Buchen/Neckar-Odenwald-Kreis. Die Nachricht bei der vergangenen Kreistagssitzung war erfreulich: Die Neckar-Odenwald-Kliniken machen 2023 einen um zwei Millionen Euro geringeren Verlust als geplant. Der Kreis muss nur drei Millionen Euro zuschießen. „Das ist das beste Ergebnis seit zehn Jahren“, freute sich Geschäftsführer Frank Hehn bei einem Pressegespräch. Allerdings habe man dies nur dank Energie- und Landeshilfen erreichen können. Und zudem seien den Kliniken Gelder zugeflossen, die in den Jahren 2021 und 2022 erwirtschaftet worden waren.

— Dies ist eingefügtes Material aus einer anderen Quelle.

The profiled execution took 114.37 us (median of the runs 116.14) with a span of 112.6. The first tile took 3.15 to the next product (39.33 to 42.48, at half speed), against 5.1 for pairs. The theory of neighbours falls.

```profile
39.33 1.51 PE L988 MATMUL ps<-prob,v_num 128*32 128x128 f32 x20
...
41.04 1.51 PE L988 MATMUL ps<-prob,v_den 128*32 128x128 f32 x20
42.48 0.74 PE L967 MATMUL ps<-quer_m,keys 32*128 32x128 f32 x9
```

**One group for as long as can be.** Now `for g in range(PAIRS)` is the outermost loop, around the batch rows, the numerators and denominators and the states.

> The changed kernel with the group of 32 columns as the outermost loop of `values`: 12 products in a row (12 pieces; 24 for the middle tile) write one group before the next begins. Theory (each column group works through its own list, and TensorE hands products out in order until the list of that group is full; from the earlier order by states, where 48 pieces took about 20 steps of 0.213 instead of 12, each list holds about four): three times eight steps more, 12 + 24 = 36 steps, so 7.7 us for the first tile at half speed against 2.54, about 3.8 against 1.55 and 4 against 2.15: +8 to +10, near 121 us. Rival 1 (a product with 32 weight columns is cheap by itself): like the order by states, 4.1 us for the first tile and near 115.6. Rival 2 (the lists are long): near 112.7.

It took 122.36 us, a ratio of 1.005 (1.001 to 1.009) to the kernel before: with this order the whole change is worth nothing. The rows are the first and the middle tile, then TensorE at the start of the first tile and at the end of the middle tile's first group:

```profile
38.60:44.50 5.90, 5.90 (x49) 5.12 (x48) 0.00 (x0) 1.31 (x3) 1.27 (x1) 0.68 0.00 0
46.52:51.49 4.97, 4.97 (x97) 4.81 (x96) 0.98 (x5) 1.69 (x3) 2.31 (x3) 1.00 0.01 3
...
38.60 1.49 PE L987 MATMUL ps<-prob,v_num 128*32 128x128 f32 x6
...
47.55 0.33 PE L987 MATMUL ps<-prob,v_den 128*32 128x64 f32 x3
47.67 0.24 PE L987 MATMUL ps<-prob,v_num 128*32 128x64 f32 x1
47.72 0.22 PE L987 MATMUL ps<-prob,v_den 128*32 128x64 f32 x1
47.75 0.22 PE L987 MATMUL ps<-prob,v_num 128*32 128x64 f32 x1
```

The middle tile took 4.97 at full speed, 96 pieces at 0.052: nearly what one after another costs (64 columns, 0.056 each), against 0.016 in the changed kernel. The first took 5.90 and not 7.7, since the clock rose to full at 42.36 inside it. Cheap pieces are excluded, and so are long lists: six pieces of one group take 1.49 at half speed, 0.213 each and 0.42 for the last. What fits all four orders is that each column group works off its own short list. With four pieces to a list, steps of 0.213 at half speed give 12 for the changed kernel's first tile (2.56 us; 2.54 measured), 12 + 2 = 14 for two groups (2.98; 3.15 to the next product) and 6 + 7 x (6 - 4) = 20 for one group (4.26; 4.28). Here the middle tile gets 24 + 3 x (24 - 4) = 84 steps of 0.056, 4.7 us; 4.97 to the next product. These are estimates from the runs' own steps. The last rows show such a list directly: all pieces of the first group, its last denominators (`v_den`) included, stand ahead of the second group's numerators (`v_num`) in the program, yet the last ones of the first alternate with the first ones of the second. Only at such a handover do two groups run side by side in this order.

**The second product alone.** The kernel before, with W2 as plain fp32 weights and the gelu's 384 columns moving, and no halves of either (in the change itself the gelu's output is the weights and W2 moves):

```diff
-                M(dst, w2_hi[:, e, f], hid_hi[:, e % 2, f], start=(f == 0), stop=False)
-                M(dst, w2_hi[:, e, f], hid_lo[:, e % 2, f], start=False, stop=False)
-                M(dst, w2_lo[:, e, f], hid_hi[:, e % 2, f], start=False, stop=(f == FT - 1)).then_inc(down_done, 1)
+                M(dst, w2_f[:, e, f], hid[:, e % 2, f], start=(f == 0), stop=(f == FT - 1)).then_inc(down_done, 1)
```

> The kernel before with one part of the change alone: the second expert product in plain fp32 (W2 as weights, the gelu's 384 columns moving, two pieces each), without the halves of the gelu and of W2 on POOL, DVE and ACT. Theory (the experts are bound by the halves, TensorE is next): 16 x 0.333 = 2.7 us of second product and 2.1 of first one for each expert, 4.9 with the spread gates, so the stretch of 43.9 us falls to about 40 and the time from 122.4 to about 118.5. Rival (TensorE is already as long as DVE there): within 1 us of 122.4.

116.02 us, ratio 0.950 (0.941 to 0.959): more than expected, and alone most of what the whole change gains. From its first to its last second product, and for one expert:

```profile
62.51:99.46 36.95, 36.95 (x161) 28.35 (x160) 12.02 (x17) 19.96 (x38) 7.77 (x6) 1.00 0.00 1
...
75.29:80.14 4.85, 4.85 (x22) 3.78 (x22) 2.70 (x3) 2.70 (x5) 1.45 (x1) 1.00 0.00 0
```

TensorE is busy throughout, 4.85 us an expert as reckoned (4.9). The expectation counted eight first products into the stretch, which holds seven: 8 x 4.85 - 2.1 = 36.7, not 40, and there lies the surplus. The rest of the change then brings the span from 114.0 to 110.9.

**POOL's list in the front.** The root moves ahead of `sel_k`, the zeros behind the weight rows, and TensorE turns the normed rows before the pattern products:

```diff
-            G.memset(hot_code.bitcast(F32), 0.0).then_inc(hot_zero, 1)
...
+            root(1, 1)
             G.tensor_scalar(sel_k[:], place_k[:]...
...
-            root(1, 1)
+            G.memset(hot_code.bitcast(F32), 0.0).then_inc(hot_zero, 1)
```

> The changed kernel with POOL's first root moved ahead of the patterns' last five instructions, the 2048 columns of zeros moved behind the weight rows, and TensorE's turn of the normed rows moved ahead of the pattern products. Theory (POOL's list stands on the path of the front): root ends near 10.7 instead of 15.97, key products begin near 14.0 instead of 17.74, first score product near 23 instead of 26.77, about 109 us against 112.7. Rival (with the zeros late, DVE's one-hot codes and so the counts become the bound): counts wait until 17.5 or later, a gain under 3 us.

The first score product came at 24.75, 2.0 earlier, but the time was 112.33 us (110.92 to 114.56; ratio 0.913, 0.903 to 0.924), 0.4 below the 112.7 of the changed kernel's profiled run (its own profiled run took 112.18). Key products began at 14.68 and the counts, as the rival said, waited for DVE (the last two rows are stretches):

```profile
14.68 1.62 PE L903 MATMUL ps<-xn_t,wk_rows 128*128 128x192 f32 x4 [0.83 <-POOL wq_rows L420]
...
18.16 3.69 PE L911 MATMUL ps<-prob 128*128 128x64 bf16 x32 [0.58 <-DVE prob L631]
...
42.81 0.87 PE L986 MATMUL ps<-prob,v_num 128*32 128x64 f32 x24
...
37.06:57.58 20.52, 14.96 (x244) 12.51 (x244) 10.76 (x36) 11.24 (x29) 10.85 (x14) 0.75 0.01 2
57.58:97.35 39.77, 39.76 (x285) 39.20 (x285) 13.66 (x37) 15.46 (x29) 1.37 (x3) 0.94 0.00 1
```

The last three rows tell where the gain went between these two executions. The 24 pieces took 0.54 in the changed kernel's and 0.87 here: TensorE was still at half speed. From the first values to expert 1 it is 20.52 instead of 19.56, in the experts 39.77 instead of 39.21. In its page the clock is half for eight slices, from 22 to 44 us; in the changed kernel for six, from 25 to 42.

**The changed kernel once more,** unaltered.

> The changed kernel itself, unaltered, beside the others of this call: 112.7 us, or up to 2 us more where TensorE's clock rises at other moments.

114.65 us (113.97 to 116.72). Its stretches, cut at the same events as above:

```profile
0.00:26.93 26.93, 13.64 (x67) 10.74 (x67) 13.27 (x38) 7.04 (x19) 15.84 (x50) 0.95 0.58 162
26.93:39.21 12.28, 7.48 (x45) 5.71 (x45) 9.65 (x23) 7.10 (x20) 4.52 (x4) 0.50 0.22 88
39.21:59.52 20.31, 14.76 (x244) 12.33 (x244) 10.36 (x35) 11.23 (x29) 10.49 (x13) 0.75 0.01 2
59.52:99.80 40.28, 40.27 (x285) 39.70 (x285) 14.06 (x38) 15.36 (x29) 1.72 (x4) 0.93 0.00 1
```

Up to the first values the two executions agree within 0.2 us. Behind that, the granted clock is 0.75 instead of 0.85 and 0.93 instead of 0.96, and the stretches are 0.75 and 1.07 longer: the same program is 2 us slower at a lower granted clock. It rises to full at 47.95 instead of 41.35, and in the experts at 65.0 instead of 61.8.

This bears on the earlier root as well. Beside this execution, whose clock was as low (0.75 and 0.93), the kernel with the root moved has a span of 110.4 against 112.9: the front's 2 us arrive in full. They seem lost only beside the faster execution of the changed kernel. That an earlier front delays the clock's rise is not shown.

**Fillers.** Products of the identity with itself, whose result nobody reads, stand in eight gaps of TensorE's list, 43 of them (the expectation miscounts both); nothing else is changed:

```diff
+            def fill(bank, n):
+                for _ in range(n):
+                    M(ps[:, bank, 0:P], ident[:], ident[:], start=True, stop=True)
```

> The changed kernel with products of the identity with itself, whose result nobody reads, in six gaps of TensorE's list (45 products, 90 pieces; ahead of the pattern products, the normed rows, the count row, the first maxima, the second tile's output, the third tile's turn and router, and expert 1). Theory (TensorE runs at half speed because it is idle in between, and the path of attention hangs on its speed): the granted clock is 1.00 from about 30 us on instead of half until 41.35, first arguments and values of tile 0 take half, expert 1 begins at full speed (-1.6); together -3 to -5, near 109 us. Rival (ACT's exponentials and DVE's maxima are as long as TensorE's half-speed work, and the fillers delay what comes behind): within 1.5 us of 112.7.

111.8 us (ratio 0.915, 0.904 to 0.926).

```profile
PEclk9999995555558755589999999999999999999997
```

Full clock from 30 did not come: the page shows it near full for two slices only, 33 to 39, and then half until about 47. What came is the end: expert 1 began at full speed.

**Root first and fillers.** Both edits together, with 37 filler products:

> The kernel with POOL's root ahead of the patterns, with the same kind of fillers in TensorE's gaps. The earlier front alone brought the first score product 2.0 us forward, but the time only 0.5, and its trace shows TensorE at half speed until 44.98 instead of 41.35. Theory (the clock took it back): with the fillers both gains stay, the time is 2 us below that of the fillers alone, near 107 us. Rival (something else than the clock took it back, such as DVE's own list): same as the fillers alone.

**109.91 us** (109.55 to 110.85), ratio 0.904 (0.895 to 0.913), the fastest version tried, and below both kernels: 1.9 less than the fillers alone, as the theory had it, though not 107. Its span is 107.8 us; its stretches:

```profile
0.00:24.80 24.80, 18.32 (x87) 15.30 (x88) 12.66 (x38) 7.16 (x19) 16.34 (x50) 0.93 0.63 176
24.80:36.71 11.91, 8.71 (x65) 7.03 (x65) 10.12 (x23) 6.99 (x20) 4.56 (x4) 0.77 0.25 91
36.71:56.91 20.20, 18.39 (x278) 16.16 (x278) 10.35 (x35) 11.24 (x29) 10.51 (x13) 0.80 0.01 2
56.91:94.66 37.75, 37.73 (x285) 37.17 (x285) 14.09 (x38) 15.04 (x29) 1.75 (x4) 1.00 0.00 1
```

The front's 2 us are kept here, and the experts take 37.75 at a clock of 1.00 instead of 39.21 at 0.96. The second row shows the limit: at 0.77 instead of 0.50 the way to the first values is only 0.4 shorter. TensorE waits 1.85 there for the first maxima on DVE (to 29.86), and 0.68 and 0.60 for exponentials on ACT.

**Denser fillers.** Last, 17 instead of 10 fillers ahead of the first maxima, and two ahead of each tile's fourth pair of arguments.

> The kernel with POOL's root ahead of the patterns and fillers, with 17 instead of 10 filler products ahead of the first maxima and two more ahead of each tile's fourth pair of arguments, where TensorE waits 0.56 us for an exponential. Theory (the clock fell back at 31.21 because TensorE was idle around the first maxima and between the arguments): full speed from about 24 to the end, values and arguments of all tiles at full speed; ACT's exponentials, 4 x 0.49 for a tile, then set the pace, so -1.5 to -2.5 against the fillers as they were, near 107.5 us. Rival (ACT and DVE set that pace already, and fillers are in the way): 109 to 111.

Für 2024 ist ein Verlust von sieben Millionen Euro im Kreishaushalt eingeplant. „Wenn sich nichts ändert, wird es eine enorme Herausforderung, den Jahresverlust bei sieben Millionen Euro zu halten“, sagte Hehn. Denn die Verantwortlichen rechnen mit steigenden Kosten, und das, obwohl man die Prozesse verbessert und die Menge benötigten Materials verringert habe. Man habe Doppelstrukturen an den beiden Standorten Buchen und Mosbach abgebaut und dabei auf eine „optimale Patientenversorgung im Neckar-Odenwald-Kreis“ geachtet. Unter anderem wurden die Geburtshilfe komplett nach Buchen und die Orthopädie sowie die Unfall- und Wirbelsäulenchirurgie nach Mosbach verlegt. „Der Mensch steht bei uns im Mittelpunkt“, betonte Geschäftsführer Harald Löffler.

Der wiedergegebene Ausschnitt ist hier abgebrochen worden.